AIDS 2012: Raltegravir podría ser una alternativa a efavirenz en el tratamiento simultáneo del VIH y la tuberculosis

Según un estudio presentado en la XIX Conferencia Internacional sobre el Sida, celebrada el pasado mes de julio en Washington DC (EE UU), raltegravir (Isentress^®) constituiría una buena alternativa a efavirenz (Sustiva^®, también en Atripla^®) en el tratamiento de personas con VIH y tuberculosis que deben recibir medicamentos para ambas infecciones de forma simultánea.

Los hallazgos del estudio, de confirmarse, serían una muy buena noticia, ya que el tratamiento contra la tuberculosis, por sus numerosas interacciones, impide el uso de muchos antirretrovirales (como, por ejemplo, los inhibidores de la proteasa). Además, la posibilidad de sustituir efavirenz por raltegravir daría una alternativa terapéutica a personas que no toleran efavirenz o a mujeres embarazadas (que no pueden tomarlo por el riesgo de efectos secundarios sobre el feto).

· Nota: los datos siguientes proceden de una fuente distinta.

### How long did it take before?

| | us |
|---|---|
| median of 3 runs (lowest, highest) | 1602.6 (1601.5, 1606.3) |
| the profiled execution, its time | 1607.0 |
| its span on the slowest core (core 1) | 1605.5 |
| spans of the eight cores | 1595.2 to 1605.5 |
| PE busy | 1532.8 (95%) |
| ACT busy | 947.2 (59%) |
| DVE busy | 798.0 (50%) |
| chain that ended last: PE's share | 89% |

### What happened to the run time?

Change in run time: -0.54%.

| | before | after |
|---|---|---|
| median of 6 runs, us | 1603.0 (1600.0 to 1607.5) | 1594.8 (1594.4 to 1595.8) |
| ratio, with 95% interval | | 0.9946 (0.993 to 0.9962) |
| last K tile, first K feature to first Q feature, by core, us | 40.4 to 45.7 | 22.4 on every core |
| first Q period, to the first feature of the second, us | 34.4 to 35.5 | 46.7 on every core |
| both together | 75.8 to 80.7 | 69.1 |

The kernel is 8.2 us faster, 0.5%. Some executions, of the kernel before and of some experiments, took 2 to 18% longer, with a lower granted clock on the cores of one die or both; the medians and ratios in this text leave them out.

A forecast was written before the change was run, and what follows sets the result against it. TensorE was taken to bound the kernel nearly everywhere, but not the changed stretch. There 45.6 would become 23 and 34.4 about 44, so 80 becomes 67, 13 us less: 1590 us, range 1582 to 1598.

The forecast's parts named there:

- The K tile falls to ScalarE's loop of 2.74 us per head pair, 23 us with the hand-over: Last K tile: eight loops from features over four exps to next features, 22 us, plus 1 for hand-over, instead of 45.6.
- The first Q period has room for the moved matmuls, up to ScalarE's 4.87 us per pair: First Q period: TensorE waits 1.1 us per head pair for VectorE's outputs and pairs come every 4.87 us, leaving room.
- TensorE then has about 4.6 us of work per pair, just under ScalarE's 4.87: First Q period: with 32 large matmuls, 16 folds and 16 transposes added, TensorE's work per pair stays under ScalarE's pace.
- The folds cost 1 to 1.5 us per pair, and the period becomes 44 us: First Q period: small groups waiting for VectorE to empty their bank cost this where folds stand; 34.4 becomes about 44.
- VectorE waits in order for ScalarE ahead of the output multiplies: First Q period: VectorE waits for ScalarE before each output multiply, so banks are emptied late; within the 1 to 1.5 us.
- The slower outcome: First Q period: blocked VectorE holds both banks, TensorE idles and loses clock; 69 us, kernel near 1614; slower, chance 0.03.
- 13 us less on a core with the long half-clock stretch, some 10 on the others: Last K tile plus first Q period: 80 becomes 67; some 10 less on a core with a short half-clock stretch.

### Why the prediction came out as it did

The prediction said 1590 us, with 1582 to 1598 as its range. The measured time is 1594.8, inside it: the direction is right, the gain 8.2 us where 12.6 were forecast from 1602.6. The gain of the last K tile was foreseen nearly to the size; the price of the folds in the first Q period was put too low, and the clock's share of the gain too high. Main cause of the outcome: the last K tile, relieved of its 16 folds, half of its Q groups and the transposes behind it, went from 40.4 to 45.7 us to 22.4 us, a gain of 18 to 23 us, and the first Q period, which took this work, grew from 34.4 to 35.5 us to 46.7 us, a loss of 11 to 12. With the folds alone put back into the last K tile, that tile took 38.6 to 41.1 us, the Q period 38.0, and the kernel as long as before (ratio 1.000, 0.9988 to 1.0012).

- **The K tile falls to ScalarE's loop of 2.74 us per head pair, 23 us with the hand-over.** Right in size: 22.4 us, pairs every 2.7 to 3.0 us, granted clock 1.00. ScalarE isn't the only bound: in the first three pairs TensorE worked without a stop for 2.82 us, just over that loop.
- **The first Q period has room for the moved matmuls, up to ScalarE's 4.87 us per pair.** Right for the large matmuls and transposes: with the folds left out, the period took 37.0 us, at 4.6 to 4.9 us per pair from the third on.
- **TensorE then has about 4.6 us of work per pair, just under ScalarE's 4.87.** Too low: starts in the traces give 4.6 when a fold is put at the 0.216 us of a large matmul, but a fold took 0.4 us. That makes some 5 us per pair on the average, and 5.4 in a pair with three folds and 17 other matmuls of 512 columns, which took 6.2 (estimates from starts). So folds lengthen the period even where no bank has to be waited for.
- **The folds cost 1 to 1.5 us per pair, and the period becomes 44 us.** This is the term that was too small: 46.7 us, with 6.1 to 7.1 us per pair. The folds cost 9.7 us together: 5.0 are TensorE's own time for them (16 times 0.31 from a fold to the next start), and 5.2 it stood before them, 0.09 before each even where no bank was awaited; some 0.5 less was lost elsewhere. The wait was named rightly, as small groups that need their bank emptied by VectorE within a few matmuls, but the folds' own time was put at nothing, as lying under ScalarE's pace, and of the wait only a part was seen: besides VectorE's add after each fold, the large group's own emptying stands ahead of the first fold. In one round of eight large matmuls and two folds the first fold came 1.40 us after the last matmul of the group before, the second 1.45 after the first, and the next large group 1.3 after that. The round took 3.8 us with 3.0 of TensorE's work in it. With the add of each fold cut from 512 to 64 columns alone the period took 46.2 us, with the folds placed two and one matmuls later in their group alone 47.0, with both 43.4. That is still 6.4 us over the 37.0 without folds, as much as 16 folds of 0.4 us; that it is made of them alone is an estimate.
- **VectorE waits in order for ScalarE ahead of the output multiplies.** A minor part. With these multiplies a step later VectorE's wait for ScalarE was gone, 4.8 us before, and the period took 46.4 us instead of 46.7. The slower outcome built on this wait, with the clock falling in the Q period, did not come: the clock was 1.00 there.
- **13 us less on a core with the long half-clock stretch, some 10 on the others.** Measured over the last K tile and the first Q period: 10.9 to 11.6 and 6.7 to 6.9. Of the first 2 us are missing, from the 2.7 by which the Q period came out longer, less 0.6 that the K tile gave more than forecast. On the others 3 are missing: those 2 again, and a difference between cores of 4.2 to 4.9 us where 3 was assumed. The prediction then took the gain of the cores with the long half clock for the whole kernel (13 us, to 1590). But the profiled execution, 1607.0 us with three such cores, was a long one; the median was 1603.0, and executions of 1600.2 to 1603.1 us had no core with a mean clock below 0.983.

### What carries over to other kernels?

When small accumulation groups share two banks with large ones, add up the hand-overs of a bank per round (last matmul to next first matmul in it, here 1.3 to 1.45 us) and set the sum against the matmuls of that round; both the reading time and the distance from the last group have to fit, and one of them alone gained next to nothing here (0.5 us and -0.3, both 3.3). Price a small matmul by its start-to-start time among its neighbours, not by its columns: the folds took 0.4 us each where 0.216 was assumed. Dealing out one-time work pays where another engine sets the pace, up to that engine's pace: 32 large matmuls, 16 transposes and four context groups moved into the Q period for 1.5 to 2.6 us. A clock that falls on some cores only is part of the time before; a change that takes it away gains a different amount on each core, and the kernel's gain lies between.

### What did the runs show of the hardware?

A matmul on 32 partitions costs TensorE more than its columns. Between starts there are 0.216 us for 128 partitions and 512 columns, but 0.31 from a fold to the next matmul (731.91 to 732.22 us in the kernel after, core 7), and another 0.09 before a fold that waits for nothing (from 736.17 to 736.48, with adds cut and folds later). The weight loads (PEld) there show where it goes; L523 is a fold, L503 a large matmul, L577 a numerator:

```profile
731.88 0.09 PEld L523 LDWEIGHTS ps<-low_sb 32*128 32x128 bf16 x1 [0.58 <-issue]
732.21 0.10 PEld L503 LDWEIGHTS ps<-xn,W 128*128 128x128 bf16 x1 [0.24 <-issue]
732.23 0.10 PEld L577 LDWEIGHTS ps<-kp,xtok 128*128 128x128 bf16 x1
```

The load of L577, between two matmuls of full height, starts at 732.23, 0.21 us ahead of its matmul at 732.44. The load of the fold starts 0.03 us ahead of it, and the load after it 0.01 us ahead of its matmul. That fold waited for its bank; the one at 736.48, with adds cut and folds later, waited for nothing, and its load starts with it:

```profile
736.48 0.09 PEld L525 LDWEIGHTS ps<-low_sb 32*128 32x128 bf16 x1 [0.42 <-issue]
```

El presente ensayo, conocido como ANRS 12 180 REFLATE, de fase II, abierto y de 24 semanas de duración, contó con la participación de 155 personas con VIH con diagnóstico de tuberculosis confirmada o probable. Los participantes no tenían experiencia en tratamientos antirretrovirales y tenían cargas virales superiores a las 1.000 copias/mL. Tras su inclusión en el estudio, se distribuyó a las personas en tres grupos.

El primero de los grupos estaba integrado por 52 personas, que recibieron un régimen antirretroviral estándar en casos de coinfección por tuberculosis, es decir, tenofovir (Viread^®), lamivudina (3TC, Epivir^®) y efavirenz. El segundo grupo, formado por 51 personas, siguió la misma pauta que el primero sustituyendo efavirenz por raltegravir a dosis estándar (400mg dos veces al día). El último grupo, con 52 participantes, tomó la misma pauta que el segundo, pero doblando la dosis de raltegravir (dos tomas diarias de 800mg). Los tres brazos recibieron, además, el tratamiento estándar contra la tuberculosis.

El 63% de los participantes del grupo con efavirenz (intervalo de confianza del 95% [IC95%]: 46 – 76%) alcanzaron carga viral indetectable del VIH a las 20 y 24 semanas. Los porcentajes fueron del 76% (IC95%: 65 – 88%) en el grupo con raltegravir a dosis estándar y del 78% (IC95%: 67 – 90%) en el que tomó raltegravir a dosis doble.

Al evaluar los porcentajes de participantes que lograron cargas virales inferiores a 400 copias/mL a las semanas 20 y 24, se observó que el 76% del grupo con efavirenz (IC95%: 65 – 88%), el 80% (IC95%: 69 – 91%) del brazo con raltegravir a dosis estándar y el 82% (IC95%: 72-93%) del grupo con raltegravir a dosis doble alcanzaron dichos valores de carga viral a las semanas 20 y 24.

El 29% de los integrantes del grupo que tomó efavirenz, el 24% de aquellos que recibieron raltegravir a dosis estándar y el 8% de los que tomaron raltegravir en dosis doble experimentaron fracaso virológico. Cuatro participantes del grupo con efavirenz, cinco del que recibió raltegravir a dosis estándar y uno del grupo con raltegravir a dosis doble presentaron mutaciones de resistencia.

Aunque los resultados del presente estudio son prometedores, cabrá esperar su confirmación en el análisis a 48 semanas, puesto que la barrera genética de raltegravir no es excesivamente alta y, sobre todo en el caso de su uso a dosis estándar, podrían desarrollarse mutaciones de resistencia, ya que en estudios farmacocinéticos previos se apreciaron importantes interacciones entre el fármaco antituberculoso rifampicina y raltegravir. Aunque doblar la dosis de raltegravir (estrategia utilizada en uno de los brazos del estudio) compensaría en gran medida la interacción, las concentraciones mínimas del fármaco serían inferiores a las obtenidas por el tratamiento estándar en monoinfectados por VIH.

Fuente: Aidsmap.
Referencia: De Castro N, et al. A randomised trial to estimate efficacy and safety of 2 doses of raltegravir and efavirenz for treatment of HIV-TB co-infected patients: ANRS 12 180 REFLATE TB trial. 19th International Conference on AIDS, abstract THLBB01, Washington, DC, July 2012.